### [WHAT TO PRODUCE]
Please take the entries below from the first line through the line containing "dve.wait_ge(qk_psum, START + H" and repeat them exactly, leaving out everything after.
--*--
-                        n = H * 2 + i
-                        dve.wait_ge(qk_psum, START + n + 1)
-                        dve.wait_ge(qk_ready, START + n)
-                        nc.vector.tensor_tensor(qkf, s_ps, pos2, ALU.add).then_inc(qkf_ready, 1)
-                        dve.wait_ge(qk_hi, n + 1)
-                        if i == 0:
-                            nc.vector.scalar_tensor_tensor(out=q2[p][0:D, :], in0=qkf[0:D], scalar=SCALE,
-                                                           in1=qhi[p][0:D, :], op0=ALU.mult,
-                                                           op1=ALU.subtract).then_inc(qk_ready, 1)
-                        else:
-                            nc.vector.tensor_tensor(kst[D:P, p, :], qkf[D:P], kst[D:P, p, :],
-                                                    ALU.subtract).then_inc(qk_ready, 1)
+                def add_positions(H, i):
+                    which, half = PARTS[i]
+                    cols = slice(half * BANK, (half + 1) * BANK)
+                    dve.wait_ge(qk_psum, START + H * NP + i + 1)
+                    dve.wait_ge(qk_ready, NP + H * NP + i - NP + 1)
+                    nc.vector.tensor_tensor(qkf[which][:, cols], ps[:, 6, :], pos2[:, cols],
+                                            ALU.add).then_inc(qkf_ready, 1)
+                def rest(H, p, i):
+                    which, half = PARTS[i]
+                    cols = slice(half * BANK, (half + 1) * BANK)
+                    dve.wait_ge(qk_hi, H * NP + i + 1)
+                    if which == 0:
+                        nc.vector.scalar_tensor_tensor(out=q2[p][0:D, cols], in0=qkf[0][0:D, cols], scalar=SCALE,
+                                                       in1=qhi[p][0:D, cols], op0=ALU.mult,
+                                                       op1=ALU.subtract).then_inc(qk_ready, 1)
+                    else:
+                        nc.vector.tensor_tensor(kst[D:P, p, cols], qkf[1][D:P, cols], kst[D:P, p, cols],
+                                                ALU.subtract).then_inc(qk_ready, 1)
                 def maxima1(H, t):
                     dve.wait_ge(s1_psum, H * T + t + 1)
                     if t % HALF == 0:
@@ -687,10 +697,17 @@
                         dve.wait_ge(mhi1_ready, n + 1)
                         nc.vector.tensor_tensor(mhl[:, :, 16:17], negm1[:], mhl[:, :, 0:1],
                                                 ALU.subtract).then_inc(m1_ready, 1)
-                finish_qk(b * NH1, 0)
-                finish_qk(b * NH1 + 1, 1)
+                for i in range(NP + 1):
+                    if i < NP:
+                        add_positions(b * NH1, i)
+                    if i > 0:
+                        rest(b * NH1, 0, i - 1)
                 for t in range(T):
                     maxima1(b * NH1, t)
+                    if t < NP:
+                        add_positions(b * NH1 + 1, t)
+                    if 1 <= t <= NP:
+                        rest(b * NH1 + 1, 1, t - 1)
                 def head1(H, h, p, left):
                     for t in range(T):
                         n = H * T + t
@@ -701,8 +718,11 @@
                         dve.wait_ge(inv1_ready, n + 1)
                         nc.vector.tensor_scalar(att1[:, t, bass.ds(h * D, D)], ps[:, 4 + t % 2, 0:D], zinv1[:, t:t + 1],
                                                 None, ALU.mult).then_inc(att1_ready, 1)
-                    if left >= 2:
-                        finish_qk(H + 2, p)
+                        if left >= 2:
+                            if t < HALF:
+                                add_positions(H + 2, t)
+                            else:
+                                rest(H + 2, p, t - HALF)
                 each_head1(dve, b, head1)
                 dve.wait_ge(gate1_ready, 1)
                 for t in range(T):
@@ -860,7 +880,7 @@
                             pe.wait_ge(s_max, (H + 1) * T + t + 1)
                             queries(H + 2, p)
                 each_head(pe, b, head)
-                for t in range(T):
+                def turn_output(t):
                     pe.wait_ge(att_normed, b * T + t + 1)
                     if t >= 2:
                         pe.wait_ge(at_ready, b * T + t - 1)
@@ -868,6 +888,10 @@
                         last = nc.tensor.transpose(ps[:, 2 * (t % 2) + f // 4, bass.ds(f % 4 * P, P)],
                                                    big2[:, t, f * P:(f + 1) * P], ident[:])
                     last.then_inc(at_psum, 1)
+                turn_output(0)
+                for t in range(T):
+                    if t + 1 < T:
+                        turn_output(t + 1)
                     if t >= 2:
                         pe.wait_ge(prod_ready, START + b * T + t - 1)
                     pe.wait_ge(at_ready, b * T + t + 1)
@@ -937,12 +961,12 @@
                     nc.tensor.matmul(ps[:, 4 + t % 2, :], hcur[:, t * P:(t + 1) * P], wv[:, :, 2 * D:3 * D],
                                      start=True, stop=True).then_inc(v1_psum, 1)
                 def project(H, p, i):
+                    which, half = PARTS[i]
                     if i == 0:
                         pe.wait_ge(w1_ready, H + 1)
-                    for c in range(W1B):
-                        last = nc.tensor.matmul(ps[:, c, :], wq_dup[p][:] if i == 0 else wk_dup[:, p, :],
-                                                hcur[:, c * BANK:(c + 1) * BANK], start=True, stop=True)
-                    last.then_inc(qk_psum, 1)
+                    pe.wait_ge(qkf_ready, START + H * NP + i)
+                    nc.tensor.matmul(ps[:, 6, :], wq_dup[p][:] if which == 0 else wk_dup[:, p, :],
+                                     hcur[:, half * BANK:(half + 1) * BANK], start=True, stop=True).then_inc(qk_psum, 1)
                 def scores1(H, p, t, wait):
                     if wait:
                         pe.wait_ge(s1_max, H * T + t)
--*--
### [RESPONSE]
-                        n = H * 2 + i
-                        dve.wait_ge(qk_psum, START + n + 1)
-                        dve.wait_ge(qk_ready, START + n)
-                        nc.vector.tensor_tensor(qkf, s_ps, pos2, ALU.add).then_inc(qkf_ready, 1)
-                        dve.wait_ge(qk_hi, n + 1)
-                        if i == 0:
-                            nc.vector.scalar_tensor_tensor(out=q2[p][0:D, :], in0=qkf[0:D], scalar=SCALE,
-                                                           in1=qhi[p][0:D, :], op0=ALU.mult,
-                                                           op1=ALU.subtract).then_inc(qk_ready, 1)
-                        else:
-                            nc.vector.tensor_tensor(kst[D:P, p, :], qkf[D:P], kst[D:P, p, :],
-                                                    ALU.subtract).then_inc(qk_ready, 1)
+                def add_positions(H, i):
+                    which, half = PARTS[i]
+                    cols = slice(half * BANK, (half + 1) * BANK)
+                    dve.wait_ge(qk_psum, START + H * NP + i + 1)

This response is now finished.